The Millennium Doctor Speaks:
"Taking the pulse of 2000 A.D."

On October 24th, I woke up, happy to survived Bishop Ussher's "End of the World." You'll recall that the 17th century bishop calculated the date of creation as October 23, 4004 B.C. by adding up ages in the Old Testament. Richard Landes (rlandes@bu.edu) came on the forum to say, "now it's time for all good owls to rally around the rabbinic count of 6000= AD 2240." :-)

So in honor of Bishop Ussher, this issue of "Let's Talk 2000" explores how the millennium is affecting religion. Our lead feature reports on an interfaith effort out of San Francisco to create a "United Religions" organization by 2000, parallel to the United Nations.

Our Forum section excerpts conversations we had about millennial rhetoric in today's Ukraine and Russia. And our Web Sites department features a great new site called Jubilee 2000, developed by Talk 2000 's own Henry Garman.

News from the Field:
"Here is the latest news on year 2000 efforts."

Since the 50th anniversary of the signing of the United Nations charter in 1993, a San Francisco group, led by Anglican Bishop William Swing, has been working to establish a United Religions (UR), a permanent gathering place where representatives from the world's religions might engage in on-going dialogue and cooperative action to resolve the economic, environmental and social crises that "confront us at the dawn of the new millennium."

Cooperation over the past three years from interfaith leaders has encouraged UR Initiative leaders to move their proposed Charter signing up from the year 2005 to June 26, 2000. Organizers hope the creation of UR will be happen while a "walking pilgrimage for peace among religions takes place in villages, towns, and cities throughout the world."

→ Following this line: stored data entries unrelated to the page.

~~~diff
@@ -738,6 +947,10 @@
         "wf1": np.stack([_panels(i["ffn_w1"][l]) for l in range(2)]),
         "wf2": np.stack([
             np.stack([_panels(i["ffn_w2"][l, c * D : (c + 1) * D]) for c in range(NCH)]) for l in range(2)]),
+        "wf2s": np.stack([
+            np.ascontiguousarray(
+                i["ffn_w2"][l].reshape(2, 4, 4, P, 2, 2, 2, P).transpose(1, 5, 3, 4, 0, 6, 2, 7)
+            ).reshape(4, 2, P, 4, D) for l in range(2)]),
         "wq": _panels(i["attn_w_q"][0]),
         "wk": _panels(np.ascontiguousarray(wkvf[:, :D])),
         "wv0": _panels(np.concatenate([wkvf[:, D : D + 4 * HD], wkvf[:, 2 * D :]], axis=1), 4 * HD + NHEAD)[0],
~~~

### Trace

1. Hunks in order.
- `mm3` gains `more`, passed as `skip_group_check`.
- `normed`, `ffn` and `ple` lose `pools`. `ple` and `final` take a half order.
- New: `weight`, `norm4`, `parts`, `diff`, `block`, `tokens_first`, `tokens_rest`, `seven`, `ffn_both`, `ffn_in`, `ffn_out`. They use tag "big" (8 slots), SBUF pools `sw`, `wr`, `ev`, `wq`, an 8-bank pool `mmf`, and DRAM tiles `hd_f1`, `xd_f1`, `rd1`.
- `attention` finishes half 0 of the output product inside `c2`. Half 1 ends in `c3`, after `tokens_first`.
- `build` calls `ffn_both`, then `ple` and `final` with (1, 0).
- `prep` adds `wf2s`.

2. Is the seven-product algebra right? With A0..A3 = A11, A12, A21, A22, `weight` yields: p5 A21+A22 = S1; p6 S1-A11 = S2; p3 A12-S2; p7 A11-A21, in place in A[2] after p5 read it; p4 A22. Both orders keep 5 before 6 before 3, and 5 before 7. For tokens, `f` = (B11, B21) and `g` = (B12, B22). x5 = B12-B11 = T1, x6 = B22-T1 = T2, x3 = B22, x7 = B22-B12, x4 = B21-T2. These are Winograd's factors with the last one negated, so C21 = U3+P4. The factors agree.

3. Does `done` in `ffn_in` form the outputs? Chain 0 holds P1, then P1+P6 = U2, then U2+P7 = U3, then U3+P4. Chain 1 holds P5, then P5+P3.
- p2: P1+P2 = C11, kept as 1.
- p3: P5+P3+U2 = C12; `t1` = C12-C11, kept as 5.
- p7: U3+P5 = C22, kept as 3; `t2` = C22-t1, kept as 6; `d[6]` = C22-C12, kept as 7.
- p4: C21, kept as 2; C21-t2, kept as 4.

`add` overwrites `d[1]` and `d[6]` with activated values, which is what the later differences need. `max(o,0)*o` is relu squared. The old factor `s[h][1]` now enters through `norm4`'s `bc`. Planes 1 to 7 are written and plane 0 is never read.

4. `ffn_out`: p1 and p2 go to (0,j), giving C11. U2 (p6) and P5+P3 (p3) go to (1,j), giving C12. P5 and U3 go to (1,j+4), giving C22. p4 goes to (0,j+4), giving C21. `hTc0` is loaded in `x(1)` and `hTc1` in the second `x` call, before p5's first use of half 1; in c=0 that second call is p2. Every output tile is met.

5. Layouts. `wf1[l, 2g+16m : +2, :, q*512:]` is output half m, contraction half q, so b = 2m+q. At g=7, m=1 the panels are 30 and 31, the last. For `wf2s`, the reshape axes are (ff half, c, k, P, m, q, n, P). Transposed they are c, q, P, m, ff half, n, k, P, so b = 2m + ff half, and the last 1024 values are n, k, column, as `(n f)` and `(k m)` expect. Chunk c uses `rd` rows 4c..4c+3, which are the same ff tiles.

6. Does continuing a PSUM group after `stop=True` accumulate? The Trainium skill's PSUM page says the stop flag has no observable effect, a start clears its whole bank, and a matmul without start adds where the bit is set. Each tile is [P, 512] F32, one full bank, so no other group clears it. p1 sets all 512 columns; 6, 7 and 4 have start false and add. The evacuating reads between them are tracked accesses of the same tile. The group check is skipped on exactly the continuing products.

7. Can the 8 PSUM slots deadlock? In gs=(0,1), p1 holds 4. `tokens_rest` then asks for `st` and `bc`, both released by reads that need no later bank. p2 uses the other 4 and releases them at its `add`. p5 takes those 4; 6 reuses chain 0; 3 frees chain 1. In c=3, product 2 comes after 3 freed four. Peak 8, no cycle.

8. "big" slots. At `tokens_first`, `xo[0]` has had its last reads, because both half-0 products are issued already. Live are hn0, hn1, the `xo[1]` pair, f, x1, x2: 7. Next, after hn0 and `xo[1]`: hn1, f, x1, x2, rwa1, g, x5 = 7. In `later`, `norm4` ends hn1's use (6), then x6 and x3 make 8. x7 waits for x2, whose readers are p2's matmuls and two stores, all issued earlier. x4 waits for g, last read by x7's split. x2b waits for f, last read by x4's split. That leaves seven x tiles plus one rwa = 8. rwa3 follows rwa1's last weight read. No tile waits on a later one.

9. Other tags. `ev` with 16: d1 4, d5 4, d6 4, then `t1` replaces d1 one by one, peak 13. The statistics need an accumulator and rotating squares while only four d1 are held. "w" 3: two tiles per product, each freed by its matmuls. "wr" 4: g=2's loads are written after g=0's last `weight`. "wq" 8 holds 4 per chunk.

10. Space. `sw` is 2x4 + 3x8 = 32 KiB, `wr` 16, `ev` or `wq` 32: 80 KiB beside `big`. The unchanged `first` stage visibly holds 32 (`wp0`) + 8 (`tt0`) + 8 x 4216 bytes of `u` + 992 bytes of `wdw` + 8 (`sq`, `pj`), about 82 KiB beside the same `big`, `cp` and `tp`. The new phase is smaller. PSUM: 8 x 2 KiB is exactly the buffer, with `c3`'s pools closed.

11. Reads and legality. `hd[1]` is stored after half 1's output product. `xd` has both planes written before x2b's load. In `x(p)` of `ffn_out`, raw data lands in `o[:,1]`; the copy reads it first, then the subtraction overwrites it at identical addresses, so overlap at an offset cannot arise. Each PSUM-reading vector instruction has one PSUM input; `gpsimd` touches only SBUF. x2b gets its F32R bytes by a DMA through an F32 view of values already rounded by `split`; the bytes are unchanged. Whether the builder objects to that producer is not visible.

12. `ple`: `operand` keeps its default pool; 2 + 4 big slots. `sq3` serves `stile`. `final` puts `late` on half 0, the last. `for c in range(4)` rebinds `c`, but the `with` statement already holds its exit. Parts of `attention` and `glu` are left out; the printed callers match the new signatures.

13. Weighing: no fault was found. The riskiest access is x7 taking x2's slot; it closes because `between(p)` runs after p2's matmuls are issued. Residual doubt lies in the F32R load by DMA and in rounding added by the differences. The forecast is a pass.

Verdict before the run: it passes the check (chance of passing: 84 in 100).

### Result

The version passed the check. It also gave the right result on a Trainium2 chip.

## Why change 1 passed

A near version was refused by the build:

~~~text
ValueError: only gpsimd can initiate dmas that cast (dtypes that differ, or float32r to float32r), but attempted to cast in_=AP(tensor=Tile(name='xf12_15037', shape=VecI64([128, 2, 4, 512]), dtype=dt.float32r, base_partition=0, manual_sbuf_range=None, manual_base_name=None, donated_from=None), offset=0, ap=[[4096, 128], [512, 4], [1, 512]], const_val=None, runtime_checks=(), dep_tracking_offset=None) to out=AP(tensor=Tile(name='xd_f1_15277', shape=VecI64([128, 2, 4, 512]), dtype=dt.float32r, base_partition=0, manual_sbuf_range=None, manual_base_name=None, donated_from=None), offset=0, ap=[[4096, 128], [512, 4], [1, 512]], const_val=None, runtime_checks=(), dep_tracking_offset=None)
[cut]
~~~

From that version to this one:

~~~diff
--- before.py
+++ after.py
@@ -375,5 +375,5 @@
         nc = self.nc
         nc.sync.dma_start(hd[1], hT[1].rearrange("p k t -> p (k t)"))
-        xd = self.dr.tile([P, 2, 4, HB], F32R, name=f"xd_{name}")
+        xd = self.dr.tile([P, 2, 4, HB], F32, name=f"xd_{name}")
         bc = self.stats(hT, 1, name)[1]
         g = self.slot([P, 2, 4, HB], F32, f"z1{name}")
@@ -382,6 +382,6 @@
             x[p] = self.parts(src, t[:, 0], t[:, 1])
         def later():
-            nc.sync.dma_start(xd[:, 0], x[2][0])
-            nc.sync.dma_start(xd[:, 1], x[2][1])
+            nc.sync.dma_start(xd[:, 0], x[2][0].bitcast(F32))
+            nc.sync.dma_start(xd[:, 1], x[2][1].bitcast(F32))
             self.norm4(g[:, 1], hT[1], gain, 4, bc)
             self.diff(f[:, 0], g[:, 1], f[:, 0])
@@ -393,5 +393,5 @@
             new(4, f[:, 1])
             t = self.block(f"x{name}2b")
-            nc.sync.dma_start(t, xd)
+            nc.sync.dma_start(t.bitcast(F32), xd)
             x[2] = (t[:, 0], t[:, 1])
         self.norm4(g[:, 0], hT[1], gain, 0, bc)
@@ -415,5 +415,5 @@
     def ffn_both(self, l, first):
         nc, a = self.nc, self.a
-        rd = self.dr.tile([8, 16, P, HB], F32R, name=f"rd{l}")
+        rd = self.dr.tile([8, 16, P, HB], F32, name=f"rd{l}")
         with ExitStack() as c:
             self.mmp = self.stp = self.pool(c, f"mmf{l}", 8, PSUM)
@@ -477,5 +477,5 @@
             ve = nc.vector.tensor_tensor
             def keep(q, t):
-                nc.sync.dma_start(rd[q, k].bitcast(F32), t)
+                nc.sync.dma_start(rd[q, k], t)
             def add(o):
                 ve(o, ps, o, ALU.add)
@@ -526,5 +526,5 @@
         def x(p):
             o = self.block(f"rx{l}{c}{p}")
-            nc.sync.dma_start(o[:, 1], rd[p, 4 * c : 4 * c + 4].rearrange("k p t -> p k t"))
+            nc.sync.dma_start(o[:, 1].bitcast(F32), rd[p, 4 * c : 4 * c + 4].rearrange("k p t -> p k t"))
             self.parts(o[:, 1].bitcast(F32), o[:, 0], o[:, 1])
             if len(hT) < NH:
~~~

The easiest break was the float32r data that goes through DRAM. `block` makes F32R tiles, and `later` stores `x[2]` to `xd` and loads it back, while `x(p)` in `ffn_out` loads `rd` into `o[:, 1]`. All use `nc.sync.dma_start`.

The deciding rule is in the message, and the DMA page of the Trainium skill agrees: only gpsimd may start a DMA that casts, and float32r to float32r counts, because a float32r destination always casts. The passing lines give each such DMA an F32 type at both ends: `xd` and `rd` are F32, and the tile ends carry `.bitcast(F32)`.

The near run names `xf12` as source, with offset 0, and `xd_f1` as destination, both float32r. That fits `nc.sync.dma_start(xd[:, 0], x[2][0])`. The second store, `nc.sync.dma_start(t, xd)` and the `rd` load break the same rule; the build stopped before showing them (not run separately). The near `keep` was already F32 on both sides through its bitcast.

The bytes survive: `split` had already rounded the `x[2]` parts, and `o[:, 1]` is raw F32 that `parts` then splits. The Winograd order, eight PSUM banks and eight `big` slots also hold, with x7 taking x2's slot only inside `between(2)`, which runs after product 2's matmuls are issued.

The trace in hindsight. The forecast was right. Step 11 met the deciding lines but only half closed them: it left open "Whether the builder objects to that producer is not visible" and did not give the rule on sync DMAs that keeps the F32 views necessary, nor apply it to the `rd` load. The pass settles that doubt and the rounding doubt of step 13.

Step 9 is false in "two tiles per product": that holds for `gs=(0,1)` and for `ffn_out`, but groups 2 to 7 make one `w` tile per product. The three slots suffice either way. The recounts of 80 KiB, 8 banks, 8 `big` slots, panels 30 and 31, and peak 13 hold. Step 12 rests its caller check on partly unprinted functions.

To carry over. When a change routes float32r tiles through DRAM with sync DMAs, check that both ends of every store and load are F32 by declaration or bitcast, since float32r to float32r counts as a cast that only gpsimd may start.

This century has witnessed at least a dozen proposals for a United Religions body surface, only later to recede into obscurity. The most recent 1993 proposal was considered by the Chicago based "World Parliament of Religions" but failed to gain the financial support it needed move forward.

Some theologians, including World Network of Religious Futurist director Dr. Richard Kirby, feel any proposal for a UR body must not just aim at "making a better world" but also be self-critical and aim at "making a better religion." While embracing social and moral goals, Kirby feels any future UR body should see its primary purpose as "advancing the knowledge of God" through religious research. Ironically, this theological purpose has been absent from late 20th century United Religion proposals.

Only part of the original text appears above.